Pero antes aún de ser el modelo de toda obediencia, Cristo es Aquel a quien se dirige toda obediencia cristiana. En efecto, el poner en práctica sus palabras hace efectivo el discipulado (cf. Mt 7, 24) y la observancia de sus mandamientos vuelve concreto el amor hacia Él y atrae el amor del Padre (cf. Jn 14, 21). Él es el centro de la comunidad religiosa como aquél que sirve (Lc 22, 27), pero también como aquél a quien confiesa la propia fe («creéis en Dios; creed también en mi»: Jn 14,1) y presta obediencia, porque sólo en ella se realiza un seguimiento firme y perseverante: «En realidad, es el mismo Señor resucitado, nuevamente presente entre los hermanos y las hermanas reunidos en su nombre, quien indica el camino por recorrer».14

NOTAS
10 San Bernardo, Sermones diversos, 42, 3, en Obras completas de San Bernardo, BAC 497, Madrid 1988, VI, 317.
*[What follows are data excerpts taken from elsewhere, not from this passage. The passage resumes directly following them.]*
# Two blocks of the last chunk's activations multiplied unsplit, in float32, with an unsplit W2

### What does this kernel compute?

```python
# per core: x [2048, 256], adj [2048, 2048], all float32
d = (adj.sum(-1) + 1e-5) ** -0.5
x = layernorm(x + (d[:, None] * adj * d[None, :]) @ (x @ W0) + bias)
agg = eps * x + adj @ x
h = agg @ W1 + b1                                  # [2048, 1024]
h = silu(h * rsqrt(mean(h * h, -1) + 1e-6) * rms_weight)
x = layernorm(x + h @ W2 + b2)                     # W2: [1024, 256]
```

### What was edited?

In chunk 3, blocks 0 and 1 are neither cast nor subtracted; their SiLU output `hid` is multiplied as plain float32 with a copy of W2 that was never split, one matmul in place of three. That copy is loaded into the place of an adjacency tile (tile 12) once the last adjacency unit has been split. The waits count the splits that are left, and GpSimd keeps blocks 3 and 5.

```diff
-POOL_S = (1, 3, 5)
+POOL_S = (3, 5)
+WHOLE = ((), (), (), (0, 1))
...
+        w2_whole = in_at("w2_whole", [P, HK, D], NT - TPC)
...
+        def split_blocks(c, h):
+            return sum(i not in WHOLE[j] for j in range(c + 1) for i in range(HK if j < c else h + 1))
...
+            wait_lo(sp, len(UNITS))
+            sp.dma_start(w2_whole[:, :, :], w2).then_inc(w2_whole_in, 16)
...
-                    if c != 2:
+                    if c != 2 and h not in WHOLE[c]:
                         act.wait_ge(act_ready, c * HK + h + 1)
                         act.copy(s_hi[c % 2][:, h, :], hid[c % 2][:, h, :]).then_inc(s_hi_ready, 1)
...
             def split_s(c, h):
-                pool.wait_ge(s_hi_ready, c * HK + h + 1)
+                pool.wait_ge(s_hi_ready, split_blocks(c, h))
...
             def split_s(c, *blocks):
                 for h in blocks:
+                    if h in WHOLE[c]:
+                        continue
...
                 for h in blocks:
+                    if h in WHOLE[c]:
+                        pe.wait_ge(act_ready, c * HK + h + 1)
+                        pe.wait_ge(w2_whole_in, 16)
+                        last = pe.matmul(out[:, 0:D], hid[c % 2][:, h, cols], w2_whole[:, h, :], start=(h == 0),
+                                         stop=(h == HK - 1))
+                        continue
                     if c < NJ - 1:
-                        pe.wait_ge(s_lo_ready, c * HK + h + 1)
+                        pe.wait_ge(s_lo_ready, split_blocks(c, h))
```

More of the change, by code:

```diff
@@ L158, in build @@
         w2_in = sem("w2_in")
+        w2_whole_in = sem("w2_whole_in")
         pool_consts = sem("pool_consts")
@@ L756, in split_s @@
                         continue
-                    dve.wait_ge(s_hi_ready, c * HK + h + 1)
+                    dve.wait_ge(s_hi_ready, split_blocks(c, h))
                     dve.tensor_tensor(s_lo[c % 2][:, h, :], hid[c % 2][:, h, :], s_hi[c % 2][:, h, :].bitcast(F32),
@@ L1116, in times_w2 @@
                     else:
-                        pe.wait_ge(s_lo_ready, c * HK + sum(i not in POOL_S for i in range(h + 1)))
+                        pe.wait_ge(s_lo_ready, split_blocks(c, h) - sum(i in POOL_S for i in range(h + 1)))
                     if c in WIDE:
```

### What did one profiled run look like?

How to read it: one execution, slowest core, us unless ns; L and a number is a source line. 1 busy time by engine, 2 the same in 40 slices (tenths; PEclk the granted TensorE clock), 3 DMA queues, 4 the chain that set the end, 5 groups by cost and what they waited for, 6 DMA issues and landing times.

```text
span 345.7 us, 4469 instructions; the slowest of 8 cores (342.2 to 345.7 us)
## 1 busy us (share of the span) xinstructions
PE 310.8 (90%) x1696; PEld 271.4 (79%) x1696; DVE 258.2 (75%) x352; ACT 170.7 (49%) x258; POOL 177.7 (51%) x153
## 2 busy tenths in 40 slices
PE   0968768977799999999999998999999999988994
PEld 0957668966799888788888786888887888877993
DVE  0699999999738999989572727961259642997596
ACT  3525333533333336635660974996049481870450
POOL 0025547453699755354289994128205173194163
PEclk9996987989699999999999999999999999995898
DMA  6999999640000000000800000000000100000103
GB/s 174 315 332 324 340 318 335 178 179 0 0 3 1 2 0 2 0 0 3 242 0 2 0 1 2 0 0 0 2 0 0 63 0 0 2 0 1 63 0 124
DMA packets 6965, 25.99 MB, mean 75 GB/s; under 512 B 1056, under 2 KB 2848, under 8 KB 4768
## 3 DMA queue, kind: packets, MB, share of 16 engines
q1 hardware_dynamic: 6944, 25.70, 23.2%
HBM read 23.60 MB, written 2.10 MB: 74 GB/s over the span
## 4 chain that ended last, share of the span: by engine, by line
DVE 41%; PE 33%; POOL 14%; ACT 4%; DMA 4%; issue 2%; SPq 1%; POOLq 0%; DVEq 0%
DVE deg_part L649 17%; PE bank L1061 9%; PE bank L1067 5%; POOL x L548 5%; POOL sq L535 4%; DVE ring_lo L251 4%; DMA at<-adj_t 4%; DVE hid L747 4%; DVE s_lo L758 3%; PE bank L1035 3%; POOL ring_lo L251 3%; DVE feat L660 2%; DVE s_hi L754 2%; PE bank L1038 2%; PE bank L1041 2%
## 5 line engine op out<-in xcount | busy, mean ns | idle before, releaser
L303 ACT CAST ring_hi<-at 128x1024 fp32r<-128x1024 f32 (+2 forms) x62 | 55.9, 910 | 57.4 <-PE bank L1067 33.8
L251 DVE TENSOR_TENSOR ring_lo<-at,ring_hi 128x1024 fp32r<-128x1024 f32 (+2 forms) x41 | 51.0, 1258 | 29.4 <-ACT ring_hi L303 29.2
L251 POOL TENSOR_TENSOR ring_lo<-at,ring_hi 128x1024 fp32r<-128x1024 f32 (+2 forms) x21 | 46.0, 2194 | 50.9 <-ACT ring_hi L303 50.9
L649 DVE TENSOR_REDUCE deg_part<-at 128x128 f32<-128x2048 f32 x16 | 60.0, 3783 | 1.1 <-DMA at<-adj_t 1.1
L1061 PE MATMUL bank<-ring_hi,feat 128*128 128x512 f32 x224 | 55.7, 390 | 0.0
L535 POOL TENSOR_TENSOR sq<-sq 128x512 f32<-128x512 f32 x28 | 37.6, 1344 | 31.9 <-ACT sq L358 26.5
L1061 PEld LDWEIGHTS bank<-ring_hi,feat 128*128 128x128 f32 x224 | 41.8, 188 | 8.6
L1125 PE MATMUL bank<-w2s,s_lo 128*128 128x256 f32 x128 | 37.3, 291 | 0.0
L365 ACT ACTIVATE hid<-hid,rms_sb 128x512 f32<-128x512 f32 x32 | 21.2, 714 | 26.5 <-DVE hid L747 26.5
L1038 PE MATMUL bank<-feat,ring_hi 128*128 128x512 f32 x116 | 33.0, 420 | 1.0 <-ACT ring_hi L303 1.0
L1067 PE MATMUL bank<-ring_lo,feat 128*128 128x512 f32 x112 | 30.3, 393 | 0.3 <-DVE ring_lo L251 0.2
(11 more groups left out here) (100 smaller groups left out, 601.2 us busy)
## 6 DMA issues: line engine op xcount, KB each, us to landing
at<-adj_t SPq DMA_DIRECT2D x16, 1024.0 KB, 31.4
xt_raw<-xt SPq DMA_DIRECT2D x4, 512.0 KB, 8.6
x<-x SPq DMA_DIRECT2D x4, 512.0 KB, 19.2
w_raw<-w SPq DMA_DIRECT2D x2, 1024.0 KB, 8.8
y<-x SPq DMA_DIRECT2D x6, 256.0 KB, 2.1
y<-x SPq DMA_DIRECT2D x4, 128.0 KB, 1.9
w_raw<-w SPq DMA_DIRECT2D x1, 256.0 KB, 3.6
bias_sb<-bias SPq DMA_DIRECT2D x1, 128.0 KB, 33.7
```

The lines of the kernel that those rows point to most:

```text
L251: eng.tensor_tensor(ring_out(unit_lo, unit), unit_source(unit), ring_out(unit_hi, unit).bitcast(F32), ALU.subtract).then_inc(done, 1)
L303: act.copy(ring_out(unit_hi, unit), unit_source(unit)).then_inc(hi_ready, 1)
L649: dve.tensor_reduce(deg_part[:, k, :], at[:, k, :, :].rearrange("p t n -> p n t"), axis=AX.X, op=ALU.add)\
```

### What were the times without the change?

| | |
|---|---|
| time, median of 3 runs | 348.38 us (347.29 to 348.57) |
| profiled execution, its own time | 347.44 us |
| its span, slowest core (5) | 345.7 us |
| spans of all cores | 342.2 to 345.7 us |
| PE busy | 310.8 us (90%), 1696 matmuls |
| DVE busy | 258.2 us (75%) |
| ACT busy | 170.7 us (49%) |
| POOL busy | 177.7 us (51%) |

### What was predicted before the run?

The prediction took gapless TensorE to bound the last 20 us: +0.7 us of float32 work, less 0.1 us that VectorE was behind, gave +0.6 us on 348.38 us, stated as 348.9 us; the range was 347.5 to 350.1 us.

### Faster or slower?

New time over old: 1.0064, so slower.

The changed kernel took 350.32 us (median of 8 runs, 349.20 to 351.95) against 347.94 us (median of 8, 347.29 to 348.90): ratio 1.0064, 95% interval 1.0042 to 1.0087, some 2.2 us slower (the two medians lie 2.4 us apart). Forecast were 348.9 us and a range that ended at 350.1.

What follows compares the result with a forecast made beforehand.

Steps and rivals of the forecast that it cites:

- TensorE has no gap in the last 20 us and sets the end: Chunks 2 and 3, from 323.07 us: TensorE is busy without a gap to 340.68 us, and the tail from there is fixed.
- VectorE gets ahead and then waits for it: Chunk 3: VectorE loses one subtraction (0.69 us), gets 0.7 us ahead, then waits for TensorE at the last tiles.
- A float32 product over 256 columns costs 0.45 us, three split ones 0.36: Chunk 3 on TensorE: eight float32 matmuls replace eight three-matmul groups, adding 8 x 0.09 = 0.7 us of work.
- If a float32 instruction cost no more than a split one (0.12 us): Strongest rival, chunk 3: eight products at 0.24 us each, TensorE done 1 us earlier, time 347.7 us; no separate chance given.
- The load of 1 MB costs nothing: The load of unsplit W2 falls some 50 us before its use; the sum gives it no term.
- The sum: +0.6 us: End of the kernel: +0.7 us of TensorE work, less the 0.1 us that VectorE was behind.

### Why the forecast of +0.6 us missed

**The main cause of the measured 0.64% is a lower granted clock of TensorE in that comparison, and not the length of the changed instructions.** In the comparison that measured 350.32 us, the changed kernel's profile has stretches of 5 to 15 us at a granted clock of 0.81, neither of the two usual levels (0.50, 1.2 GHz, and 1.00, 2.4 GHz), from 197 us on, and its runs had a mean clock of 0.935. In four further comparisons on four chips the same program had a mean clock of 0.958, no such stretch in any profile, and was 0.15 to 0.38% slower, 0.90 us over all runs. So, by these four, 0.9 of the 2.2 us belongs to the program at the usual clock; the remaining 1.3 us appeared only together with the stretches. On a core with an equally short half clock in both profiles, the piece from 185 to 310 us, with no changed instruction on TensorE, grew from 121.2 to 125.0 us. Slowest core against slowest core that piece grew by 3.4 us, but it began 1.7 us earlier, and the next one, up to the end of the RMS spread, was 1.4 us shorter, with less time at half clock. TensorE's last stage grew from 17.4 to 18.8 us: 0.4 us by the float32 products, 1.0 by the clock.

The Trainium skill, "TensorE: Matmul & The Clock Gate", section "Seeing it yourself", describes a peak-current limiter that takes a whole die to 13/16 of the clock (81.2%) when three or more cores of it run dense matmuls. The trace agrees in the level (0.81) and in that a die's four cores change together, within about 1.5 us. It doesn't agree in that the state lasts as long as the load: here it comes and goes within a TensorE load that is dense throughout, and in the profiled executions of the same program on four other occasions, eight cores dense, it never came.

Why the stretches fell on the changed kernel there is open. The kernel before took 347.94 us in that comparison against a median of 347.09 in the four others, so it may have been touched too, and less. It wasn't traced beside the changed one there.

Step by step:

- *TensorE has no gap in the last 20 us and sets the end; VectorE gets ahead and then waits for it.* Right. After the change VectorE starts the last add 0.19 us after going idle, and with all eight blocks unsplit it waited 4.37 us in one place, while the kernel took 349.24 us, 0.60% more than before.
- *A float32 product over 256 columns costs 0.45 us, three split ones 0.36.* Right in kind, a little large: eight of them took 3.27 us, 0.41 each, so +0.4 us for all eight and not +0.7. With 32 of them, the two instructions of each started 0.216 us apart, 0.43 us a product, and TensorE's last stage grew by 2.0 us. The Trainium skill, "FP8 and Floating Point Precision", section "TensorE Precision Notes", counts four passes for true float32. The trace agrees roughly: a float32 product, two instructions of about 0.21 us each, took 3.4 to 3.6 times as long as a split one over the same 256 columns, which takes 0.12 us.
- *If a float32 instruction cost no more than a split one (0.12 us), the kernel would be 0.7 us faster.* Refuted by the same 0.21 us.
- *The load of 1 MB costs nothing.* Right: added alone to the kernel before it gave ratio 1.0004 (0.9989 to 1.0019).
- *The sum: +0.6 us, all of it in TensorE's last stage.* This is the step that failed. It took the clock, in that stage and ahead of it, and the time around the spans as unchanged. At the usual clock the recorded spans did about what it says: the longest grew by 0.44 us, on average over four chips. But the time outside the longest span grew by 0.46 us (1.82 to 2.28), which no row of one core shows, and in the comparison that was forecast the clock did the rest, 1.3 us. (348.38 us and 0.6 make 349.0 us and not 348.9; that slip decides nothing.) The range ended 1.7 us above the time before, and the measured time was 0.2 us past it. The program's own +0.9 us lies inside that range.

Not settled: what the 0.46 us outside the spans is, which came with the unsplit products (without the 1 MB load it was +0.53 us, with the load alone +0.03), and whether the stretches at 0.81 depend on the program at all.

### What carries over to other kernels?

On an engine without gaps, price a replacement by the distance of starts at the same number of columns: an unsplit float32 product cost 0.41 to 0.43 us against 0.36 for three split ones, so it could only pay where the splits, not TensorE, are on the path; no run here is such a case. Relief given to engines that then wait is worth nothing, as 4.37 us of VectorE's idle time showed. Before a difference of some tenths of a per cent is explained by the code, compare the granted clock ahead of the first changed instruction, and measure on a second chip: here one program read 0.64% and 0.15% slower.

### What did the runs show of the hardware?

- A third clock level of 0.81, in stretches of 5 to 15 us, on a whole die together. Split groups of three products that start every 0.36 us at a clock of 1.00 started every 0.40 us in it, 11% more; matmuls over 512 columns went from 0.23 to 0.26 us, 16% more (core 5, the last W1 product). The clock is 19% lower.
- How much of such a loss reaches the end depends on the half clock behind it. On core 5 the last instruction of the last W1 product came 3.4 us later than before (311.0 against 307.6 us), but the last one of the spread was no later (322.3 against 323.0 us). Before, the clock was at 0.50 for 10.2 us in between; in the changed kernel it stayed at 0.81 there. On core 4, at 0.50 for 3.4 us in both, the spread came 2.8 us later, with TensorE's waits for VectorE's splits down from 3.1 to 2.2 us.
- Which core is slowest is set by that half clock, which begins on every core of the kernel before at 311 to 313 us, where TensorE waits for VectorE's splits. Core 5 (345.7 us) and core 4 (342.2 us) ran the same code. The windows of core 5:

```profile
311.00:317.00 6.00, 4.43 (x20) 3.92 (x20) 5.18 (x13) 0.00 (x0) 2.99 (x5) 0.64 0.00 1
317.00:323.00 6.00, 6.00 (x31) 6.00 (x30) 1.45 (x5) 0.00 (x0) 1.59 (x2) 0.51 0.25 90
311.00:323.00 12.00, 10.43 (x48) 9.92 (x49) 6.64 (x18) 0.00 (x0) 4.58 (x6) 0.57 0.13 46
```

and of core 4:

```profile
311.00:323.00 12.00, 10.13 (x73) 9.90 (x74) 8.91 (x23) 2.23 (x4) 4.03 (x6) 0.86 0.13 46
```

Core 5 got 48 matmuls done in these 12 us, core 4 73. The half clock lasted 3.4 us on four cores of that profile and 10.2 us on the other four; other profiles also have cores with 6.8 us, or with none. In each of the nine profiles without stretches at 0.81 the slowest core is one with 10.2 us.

11 San Bernardo, Errores de Pedro Abelardo, 8, 21, en Obras completas de San Bernardo, BAC 452, Madrid 1984, II, 563.
12 Benedicto XVI, Carta encíclica Spe salvi (30 noviembre 2007), 43; cf. Conc. Ecum. Lateranense IV, in DS 806.
13 «Más interior que lo íntimo mío». San Agustín, Confesiones III, 6, 11, en Obras de San Agustín, BAC 11, Madrid 1955, II, 165.
14 Benedicto XVI, Carta al Prefecto de la Congregación para los Institutos de Vida Consagrada y las Sociedades de Vida Apostólica con ocasión de la Plenaria (27 de septiembre 2005), en L'Osservatore romano, edición semanal en lengua española, 14 de octubre de 2005, 4.